Here is another idea I like:
This bathroom has a great utilitarian style sink combined with v-groove paneling. I’m not in favor of the busy floor or color combos, but the panels combined with a more rustic style sink would work well in our house. That said, how to transition from wall paneling to shower tile? Could look not so great unless done right. They didn’t have to worry about that here because the paneling goes all the way behind the tub.
This is my favorite sink (also in the cover image):
This looks great, and has a utilitarian farmhouse vibe that reminds me of the antique slop sink in our laundry room that I love. I think it’s cute for a kids’ bath, and would look good in our house. That said, it provides no storage. And when I say no storage, I mean NO storage at all. Like, not even a shelf to put a toothbrush on, or for a bar of soap. That’s rough, because while you could put in nice medicine cabinets or a shelf, kids really can’t reach that high. I could flank a sink like this with drawers or cubbies (it looks like they’ve done that here), but … that really detracts from the look, and we don’t have a huge amount of space to work with!

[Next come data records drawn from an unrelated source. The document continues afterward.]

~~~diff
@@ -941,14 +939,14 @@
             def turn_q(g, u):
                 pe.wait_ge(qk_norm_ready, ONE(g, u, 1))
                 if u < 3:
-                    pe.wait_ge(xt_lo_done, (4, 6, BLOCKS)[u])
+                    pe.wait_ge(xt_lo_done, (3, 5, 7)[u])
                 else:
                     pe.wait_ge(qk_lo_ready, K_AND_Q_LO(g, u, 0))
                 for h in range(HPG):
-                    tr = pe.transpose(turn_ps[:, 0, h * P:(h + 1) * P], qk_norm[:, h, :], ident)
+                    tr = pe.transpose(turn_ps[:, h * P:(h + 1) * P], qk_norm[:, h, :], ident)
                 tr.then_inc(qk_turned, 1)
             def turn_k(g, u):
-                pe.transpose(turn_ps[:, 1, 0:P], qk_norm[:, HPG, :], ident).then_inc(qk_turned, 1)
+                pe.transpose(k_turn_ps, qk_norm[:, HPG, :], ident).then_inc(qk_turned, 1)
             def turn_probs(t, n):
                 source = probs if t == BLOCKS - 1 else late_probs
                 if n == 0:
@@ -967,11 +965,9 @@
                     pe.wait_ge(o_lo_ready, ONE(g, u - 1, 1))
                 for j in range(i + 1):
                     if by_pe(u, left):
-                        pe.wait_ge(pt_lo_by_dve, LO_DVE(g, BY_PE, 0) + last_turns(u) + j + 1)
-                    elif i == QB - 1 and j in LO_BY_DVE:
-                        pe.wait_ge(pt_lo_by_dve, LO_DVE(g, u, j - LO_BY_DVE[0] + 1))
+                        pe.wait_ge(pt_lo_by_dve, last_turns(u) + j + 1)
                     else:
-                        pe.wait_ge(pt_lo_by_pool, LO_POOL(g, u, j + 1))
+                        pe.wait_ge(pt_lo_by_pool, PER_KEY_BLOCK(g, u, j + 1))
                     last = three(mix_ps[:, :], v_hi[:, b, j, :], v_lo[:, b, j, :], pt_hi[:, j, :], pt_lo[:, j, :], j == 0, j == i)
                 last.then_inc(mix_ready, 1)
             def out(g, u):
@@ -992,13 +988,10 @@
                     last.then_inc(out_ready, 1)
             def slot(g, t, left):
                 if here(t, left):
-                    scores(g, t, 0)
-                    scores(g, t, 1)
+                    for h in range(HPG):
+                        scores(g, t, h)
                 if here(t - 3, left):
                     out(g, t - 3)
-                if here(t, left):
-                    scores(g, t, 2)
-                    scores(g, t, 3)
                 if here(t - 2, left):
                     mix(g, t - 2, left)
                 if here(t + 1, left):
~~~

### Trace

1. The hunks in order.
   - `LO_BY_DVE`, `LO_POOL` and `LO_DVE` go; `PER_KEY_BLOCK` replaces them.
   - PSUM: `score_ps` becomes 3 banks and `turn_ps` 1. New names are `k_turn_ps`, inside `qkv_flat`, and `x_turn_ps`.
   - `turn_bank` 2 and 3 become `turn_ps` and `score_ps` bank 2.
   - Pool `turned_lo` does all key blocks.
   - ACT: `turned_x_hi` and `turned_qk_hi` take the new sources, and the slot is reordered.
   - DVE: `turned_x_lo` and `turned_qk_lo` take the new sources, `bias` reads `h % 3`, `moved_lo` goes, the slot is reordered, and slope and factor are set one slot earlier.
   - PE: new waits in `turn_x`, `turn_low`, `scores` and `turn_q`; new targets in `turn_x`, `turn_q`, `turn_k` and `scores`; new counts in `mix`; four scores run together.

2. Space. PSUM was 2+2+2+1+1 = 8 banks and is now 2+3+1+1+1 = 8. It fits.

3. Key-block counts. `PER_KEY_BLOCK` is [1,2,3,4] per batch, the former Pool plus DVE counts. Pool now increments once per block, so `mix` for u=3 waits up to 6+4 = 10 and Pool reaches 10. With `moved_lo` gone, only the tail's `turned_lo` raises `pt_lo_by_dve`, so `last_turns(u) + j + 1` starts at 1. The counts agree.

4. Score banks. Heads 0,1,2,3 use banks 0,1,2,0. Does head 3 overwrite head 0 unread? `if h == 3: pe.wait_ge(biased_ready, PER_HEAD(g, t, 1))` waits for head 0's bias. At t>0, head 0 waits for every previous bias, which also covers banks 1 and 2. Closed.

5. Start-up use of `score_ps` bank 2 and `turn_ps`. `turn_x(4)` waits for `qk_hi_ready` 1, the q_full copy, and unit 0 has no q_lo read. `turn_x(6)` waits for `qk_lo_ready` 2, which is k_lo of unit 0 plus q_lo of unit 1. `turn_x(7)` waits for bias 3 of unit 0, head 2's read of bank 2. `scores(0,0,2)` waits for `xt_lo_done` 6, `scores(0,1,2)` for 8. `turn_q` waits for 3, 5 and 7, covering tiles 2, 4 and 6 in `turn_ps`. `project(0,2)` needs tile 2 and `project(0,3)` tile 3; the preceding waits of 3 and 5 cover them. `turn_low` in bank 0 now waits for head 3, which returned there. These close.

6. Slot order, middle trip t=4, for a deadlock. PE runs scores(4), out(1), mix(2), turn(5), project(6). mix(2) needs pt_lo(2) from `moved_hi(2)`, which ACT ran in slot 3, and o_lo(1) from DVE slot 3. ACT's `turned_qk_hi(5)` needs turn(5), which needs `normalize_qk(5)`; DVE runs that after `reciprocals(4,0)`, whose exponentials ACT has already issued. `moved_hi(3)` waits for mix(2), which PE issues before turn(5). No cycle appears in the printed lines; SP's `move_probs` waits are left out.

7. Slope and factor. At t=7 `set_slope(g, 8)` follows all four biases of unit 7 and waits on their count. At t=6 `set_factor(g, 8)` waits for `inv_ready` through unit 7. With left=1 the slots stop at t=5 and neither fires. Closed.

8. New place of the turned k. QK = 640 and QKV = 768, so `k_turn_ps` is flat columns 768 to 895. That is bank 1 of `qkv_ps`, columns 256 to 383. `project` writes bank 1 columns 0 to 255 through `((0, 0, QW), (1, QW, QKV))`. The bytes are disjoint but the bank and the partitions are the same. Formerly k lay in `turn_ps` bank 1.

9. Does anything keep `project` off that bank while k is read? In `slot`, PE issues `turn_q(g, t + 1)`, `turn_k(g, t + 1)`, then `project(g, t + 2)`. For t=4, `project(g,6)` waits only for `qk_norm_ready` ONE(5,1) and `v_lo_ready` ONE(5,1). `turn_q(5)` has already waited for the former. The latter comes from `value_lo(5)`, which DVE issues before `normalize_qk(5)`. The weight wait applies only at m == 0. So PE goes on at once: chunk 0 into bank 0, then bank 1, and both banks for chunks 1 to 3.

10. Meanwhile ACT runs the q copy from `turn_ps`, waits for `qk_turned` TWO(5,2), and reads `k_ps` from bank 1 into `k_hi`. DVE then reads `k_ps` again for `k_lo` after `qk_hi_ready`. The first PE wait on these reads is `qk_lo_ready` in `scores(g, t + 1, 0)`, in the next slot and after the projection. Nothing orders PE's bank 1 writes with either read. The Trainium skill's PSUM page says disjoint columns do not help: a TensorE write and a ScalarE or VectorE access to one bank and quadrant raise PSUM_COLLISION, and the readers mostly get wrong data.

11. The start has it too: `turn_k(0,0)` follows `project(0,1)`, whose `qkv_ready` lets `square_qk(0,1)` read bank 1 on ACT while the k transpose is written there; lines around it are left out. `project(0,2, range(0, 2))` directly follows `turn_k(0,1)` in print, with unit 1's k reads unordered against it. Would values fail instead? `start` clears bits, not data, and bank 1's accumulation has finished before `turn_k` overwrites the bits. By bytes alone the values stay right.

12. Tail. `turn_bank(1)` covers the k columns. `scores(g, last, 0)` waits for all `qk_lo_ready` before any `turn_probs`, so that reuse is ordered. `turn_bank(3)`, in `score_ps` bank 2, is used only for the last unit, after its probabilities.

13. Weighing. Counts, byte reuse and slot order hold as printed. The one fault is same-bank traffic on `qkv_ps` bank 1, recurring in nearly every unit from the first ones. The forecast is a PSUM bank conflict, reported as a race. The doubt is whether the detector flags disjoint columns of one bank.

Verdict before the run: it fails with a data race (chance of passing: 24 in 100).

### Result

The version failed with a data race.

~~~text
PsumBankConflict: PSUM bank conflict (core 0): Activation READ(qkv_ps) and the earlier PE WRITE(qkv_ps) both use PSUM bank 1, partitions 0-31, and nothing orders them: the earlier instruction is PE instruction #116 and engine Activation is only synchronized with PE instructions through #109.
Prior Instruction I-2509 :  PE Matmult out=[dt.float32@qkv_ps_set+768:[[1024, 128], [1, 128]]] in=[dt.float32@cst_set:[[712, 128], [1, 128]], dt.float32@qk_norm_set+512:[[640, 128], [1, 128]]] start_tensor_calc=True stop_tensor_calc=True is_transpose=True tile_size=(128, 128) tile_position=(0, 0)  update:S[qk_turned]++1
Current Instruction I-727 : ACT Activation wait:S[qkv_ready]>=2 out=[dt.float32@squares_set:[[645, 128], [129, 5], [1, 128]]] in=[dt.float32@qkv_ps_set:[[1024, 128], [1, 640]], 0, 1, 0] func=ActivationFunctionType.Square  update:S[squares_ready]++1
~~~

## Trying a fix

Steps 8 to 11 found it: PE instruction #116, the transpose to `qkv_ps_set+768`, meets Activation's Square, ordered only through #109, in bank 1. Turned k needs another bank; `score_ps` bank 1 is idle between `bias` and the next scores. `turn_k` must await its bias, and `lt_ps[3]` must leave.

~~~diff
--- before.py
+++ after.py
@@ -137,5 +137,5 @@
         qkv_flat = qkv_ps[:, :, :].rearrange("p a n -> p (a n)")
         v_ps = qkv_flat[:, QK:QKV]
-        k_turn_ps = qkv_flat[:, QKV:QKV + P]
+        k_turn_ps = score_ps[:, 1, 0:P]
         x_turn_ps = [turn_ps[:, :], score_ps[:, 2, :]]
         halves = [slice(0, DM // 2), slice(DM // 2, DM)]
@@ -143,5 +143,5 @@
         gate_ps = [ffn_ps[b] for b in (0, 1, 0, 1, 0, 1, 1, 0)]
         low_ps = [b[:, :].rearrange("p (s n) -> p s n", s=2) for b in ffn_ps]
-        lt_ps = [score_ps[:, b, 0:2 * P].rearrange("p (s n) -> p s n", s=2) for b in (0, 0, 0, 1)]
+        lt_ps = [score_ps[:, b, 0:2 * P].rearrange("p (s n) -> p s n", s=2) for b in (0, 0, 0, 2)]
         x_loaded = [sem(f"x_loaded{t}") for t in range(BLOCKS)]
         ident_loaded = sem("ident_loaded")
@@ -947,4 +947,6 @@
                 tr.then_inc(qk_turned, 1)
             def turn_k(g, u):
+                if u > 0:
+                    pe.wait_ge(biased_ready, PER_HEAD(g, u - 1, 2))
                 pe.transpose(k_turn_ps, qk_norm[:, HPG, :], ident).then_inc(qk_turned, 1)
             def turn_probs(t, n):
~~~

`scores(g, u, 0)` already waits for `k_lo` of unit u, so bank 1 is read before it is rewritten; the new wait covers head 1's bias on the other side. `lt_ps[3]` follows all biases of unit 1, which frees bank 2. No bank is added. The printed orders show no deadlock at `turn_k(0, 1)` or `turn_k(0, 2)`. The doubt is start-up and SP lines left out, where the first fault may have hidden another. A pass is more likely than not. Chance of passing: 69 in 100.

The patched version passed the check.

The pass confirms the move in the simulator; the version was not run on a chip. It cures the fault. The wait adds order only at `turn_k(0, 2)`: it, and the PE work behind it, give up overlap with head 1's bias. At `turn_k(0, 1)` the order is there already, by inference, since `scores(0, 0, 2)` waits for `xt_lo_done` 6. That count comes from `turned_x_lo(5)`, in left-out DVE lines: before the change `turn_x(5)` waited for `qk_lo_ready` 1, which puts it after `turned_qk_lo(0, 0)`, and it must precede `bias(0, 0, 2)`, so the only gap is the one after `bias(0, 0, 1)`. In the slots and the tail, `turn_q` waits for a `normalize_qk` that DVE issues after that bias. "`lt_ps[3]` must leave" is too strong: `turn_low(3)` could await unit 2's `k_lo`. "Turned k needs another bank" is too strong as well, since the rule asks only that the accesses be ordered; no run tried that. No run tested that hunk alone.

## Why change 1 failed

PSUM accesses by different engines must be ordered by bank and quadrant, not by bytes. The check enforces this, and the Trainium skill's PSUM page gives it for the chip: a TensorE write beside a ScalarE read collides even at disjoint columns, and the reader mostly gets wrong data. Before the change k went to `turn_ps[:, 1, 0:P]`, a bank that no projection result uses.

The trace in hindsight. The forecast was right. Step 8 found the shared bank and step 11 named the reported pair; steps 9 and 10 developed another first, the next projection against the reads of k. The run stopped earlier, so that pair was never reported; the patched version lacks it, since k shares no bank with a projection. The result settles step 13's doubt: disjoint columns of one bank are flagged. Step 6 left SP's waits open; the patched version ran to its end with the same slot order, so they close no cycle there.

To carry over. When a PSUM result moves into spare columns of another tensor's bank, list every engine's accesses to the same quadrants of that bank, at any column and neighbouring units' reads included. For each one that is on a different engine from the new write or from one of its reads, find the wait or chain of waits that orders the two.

One feature we currently have in our bathroom is a shaker peg rail that runs along the whole of two walls, about ¾ up the wall. It is absolutely something I want to keep. It is so consistent with the look of our house, and insanely practical with kids. Towels, robes, pajamas – everything can be tossed up there out of the way. It’s crazy hard to find examples of peg rail in bathrooms (clearly there’s not as many people who have realized how nice it is or else it would be in like every bathroom ever), but here’s an example of what I’m talking about in a bedroom:
Rather than shaker peg above classic narrow beadboard, as above, I would love to do it above v-groove paneling or above a wider beadboard.
Another thing I’d love to preserve from our current kids’ bathroom is that there’s a nice big built-in cabinet behind the door. It’s where I keep everything from washcloths to bath toys to their night diapers. A lot of un-fancy kid bath junk can be hidden away in there, in other words.
One thing I’m obsessed with is this star tile from Popham Design, a British company, that you can find sold in the US via Ann Sacks. You can combine any of their colors, but most places you see it it’s in blue, for the obvious reason that their blue is super dreamy:
It’s really so wonderful. You can arrange the tiles yourself so that some are blank, and others have one of three sizes of star:
It is, as my mom used to say, “A lot of look.” BUT, it’s a look I love, so I’m tempted to go bold. The problems are: (1) a lot of look can be tough on resale, especially since American taste skews so darn boring, (2) these are concrete tiles, so in a bathroom there could be a lot of staining over time with water, spilling, etc., (3) if I used these on the shower walls they might not be great with the constant water flow, because you should only use very mild, non-abrasive cleaners on them (and grout sometimes needs serious scrubbing!) and (4) these are large-ish tiles so if used for the floor they could be seriously slippery.
A way to get a similar look with less cost and less permanency would be to use a star wallpaper above the shaker peg rail. I love this one:
However, it’s very strange how the image above and the image where you can actually purchase the paper are seemingly totally different colors. I’d like blue and white.
There’s also this classic star wallpaper:
It’s not the deep blue I’d prefer, but with its metallic stars is still a lovely option.
I do worry how well wallpaper would do in a bathroom vs. a powder room, which gets much less water. Making painted stars in this style would be pretty easy with a simple template, though, and would also be a great economical option!
Finally, much like lots of folks in the 18th century (when my house was built), I’m a huge fan of chinoiserie. I’d adore going whole hog with faux bamboo, chinoiserie wallpaper and some classic styling … but that’s for another post!